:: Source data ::

╭──

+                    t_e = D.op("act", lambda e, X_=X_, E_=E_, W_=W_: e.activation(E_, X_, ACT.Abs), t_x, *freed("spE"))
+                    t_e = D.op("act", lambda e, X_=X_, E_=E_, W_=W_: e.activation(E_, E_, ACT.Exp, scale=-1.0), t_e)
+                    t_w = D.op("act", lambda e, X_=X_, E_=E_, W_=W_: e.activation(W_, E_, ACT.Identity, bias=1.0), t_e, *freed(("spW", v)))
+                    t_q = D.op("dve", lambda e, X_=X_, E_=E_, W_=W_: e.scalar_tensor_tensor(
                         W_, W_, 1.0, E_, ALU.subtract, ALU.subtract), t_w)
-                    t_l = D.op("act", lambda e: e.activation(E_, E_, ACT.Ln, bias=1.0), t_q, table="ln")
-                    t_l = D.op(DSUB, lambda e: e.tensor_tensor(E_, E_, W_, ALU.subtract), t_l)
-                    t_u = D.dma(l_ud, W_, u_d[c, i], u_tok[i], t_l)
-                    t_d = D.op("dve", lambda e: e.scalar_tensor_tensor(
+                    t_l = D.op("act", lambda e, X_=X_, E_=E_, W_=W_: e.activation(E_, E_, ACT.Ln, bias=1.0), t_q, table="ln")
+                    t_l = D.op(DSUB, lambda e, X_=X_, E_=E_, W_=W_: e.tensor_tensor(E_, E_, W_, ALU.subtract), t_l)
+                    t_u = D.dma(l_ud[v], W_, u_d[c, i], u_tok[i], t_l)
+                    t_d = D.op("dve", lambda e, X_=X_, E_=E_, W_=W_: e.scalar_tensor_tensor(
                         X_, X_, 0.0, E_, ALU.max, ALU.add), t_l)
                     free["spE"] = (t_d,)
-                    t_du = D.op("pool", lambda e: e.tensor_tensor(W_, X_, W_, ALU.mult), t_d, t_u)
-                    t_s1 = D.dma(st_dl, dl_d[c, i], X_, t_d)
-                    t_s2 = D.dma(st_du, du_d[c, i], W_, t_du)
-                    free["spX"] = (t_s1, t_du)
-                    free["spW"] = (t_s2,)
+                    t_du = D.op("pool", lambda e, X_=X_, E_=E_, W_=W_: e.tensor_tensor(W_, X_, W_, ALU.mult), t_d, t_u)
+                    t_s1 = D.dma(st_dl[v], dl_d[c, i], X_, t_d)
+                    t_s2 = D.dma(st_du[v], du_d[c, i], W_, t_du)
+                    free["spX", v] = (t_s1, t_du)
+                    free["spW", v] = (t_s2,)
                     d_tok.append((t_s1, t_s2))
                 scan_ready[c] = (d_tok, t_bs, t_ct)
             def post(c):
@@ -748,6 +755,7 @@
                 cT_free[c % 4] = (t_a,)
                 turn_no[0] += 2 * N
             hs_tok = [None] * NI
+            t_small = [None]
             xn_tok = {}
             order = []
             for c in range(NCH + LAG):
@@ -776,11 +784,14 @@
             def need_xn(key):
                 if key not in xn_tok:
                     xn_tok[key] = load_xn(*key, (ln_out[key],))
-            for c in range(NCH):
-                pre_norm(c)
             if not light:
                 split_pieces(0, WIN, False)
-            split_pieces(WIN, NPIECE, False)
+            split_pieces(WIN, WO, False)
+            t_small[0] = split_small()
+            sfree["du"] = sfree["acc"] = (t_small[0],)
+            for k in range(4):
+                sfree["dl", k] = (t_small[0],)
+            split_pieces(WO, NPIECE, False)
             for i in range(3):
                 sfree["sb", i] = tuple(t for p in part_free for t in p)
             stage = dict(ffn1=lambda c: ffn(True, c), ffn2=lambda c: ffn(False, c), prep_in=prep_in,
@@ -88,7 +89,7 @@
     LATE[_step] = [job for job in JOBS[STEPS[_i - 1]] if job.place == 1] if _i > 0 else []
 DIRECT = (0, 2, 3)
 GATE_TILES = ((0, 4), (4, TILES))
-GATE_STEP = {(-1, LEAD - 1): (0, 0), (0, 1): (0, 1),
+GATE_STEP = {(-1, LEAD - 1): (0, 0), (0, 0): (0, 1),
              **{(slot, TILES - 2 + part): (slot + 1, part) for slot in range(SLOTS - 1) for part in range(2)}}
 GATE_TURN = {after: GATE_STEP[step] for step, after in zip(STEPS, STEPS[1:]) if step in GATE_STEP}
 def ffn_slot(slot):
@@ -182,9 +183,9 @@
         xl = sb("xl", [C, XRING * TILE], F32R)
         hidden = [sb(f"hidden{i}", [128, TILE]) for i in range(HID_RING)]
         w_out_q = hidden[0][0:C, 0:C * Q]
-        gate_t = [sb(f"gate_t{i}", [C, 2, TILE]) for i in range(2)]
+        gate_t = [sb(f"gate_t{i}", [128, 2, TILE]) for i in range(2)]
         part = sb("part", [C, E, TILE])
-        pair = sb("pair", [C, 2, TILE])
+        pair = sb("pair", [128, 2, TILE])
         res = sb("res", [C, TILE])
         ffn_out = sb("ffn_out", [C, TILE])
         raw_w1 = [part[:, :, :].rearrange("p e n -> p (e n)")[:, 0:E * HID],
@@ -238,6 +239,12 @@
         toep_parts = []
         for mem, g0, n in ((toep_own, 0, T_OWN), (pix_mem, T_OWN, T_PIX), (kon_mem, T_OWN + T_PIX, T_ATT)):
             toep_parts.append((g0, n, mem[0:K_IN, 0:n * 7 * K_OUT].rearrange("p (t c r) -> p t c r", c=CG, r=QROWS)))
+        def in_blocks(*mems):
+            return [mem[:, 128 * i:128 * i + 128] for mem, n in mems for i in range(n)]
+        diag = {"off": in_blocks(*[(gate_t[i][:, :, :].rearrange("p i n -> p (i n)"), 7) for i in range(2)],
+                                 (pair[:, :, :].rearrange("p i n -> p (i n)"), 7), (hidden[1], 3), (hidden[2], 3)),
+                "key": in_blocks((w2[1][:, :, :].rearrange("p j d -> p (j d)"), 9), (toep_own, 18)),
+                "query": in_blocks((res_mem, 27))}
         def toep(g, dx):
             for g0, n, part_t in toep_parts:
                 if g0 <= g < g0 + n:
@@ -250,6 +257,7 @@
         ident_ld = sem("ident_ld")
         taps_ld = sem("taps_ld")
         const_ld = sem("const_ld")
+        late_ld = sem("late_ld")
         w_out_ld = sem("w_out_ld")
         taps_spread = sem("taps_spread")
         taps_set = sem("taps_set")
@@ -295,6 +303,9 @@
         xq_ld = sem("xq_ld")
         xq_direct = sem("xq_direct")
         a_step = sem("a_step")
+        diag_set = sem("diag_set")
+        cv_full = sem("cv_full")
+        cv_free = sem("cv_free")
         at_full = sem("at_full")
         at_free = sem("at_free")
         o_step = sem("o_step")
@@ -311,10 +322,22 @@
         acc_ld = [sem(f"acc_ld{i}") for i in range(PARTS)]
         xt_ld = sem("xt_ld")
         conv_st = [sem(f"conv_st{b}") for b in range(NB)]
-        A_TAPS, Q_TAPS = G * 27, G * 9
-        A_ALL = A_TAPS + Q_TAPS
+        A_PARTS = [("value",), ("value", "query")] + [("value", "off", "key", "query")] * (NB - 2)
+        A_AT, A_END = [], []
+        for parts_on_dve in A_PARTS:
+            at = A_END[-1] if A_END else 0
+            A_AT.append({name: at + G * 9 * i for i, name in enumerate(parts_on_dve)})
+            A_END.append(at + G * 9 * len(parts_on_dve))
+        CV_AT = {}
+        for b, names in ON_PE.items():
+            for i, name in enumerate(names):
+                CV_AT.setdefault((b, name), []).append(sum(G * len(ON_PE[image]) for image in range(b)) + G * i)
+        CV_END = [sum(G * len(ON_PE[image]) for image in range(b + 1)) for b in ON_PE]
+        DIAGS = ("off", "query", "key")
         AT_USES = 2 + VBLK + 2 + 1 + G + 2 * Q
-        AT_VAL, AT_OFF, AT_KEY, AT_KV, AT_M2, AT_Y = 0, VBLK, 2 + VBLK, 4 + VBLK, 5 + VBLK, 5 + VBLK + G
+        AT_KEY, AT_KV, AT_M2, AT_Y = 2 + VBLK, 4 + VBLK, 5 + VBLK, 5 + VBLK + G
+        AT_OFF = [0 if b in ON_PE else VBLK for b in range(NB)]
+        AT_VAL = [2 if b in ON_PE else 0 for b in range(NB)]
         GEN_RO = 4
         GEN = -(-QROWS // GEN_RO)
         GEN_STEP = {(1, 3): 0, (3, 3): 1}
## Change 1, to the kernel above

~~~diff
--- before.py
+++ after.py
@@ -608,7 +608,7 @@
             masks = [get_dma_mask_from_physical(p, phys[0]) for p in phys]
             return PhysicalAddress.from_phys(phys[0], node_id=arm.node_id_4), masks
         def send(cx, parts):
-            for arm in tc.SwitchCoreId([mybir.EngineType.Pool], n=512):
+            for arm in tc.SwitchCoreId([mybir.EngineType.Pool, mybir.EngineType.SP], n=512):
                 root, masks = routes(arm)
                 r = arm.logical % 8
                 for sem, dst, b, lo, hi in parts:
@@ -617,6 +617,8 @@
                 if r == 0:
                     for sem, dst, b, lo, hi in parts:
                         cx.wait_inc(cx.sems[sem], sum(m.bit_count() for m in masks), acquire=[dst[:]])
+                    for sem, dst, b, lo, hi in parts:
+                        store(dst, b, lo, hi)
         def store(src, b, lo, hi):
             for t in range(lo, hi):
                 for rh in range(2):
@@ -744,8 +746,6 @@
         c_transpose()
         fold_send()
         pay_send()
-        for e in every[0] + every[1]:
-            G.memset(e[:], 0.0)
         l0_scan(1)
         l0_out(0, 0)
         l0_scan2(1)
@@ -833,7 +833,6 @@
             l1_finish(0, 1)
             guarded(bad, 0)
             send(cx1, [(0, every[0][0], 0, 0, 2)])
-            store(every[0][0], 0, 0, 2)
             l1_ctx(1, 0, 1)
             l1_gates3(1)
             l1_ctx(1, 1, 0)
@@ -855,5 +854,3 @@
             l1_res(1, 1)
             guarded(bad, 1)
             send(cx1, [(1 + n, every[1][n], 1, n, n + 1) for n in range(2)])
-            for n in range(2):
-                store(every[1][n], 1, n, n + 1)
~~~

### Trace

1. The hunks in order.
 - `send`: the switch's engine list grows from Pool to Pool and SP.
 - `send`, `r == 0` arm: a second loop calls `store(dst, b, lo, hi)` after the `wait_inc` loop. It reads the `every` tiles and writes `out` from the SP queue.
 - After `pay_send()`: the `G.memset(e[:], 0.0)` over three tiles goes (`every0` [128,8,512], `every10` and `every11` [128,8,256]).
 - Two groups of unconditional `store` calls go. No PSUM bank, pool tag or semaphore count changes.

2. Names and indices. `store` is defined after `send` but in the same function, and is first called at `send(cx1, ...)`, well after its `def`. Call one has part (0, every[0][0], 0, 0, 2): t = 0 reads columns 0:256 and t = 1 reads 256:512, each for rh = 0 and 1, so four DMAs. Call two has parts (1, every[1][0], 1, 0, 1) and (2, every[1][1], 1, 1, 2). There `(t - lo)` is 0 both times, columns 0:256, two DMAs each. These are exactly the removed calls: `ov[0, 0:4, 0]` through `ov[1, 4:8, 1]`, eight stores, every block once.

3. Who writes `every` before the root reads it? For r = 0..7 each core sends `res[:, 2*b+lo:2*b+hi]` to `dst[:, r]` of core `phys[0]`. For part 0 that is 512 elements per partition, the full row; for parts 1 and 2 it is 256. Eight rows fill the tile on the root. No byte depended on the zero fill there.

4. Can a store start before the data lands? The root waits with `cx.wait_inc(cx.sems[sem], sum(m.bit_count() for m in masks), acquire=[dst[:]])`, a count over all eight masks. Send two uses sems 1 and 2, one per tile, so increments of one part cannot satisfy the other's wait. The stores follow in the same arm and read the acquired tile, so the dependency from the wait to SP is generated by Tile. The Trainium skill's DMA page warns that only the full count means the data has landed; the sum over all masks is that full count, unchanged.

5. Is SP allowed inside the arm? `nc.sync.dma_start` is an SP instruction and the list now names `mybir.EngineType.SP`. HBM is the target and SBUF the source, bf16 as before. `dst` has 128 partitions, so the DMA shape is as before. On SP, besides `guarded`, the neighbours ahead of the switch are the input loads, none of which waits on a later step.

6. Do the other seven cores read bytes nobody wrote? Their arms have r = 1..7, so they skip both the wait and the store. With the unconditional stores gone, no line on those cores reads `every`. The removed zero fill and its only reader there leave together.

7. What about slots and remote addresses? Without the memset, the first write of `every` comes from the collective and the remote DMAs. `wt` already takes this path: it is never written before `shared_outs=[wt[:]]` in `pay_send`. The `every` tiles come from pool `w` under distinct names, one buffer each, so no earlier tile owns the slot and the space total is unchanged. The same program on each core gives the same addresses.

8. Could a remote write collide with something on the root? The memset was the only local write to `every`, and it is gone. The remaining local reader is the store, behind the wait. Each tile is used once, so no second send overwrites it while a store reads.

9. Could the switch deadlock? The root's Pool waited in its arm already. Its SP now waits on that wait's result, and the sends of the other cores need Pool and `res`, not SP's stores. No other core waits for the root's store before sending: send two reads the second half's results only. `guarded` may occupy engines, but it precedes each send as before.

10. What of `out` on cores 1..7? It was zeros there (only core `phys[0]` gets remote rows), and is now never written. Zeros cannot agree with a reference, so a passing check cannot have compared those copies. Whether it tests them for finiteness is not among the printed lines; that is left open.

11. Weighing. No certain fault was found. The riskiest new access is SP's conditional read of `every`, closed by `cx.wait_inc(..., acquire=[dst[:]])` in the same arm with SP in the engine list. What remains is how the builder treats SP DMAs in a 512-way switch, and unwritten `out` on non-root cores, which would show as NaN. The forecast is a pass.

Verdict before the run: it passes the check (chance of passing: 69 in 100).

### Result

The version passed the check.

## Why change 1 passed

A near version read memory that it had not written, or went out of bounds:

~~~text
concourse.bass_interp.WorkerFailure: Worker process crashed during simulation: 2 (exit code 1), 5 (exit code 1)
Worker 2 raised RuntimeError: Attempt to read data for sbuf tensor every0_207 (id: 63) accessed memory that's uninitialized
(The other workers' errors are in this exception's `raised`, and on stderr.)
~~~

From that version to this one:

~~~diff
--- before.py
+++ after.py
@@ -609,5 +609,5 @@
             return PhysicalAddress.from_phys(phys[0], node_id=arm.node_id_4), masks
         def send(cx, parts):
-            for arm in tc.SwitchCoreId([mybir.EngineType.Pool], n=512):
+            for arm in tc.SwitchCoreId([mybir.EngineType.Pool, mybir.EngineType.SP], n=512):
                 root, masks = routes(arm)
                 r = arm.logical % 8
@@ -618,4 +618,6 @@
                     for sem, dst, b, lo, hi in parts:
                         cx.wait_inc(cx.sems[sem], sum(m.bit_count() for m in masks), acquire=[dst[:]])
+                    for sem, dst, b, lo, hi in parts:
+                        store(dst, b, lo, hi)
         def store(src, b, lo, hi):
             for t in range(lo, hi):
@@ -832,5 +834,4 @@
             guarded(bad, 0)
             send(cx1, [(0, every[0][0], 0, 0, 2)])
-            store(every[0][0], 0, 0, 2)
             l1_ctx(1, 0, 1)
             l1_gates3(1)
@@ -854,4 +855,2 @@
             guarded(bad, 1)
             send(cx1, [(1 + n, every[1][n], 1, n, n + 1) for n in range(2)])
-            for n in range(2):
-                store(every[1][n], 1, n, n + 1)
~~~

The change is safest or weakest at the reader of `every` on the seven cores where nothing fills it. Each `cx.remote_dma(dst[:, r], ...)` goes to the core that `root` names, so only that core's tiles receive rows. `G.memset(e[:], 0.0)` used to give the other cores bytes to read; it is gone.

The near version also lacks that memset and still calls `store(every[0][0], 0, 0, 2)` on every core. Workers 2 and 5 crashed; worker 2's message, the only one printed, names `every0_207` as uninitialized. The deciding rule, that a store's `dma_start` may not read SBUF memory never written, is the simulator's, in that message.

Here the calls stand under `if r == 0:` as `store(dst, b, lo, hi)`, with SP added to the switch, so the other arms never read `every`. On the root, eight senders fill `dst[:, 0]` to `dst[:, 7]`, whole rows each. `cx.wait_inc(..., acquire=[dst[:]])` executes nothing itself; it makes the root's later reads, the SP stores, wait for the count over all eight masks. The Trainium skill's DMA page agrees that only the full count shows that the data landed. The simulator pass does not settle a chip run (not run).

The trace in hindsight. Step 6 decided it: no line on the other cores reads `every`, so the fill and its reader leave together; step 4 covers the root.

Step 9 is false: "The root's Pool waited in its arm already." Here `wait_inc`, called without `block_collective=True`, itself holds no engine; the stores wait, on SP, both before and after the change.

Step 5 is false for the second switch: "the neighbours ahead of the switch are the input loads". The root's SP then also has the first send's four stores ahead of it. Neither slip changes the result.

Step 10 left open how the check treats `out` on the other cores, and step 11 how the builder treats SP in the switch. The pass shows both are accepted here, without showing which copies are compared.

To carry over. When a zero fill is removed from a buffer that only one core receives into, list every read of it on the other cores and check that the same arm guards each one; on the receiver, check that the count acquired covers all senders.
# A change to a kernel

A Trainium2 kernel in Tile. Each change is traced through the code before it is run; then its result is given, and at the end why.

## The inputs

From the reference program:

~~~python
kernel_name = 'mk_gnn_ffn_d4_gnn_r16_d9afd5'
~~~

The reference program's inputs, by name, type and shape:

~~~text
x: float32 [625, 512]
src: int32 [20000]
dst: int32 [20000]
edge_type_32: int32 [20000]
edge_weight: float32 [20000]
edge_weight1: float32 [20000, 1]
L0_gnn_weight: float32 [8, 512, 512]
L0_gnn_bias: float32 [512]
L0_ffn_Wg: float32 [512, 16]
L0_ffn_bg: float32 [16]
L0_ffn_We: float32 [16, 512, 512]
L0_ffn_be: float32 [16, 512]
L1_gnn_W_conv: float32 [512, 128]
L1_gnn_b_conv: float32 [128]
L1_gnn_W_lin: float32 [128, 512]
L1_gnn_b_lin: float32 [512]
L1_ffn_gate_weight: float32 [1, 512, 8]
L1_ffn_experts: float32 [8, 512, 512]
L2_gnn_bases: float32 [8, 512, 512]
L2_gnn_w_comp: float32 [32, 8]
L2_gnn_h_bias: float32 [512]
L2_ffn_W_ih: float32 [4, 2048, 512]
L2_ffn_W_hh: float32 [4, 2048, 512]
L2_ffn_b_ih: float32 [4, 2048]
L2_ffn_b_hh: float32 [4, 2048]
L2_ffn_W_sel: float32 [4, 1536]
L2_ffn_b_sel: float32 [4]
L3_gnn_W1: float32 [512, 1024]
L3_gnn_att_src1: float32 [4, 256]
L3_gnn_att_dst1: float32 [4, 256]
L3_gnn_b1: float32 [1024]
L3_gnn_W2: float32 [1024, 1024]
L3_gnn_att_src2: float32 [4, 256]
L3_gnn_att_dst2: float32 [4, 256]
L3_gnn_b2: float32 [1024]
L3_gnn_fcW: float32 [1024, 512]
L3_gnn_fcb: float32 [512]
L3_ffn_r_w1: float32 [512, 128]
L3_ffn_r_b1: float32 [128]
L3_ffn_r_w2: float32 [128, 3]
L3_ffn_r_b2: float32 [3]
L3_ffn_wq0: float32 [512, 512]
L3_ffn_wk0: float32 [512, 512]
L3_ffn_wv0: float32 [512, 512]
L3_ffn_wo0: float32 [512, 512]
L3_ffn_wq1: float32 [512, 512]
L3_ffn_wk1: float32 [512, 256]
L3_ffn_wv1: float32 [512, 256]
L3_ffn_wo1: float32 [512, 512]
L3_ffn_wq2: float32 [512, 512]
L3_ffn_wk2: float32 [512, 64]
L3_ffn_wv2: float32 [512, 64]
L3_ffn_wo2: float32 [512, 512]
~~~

╰──

:: Instructions to follow ::
From the records above, reproduce exactly the lines from the one with "X_, X_, 0.0, E_, ALU.max, ALU.add), t_l)" to the one with "cT_free[c % 4] = (t_a,)", both included, and no others.

:: Your response ::
                         X_, X_, 0.0, E_, ALU.max, ALU.add), t_l)
                     free["spE"] = (t_d,)
-                    t_du = D.op("pool", lambda e: e.tensor_tensor(W_, X_, W_, ALU.mult), t_d, t_u)
-                    t_s1 = D.dma(st_dl, dl_d[c, i], X_, t_d)
-                    t_s2 = D.dma(st_du, du_d[c, i], W_, t_du)
-                    free["spX"] = (t_s1, t_du)
-                    free["spW"] = (t_s2,)
+                    t_du = D.op("pool", lambda e, X_=X_, E_=E_, W_=W_: e.tensor_tensor(W_, X_, W_, ALU.mult), t_d, t_u)
+                    t_s1 = D.dma(st_dl[v], dl_d[c, i], X_, t_d)
+                    t_s2 = D.dma(st_du[v], du_d[c, i], W_, t_du)
+                    free["spX", v] = (t_s1, t_du)
+                    free["spW", v] = (t_s2,)
                     d_tok.append((t_s1, t_s2))
                 scan_ready[c] = (d_tok, t_bs, t_ct)
             def post(c):
@@ -748,6 +755,7 @@
                 cT_free[c % 4] = (t_a,)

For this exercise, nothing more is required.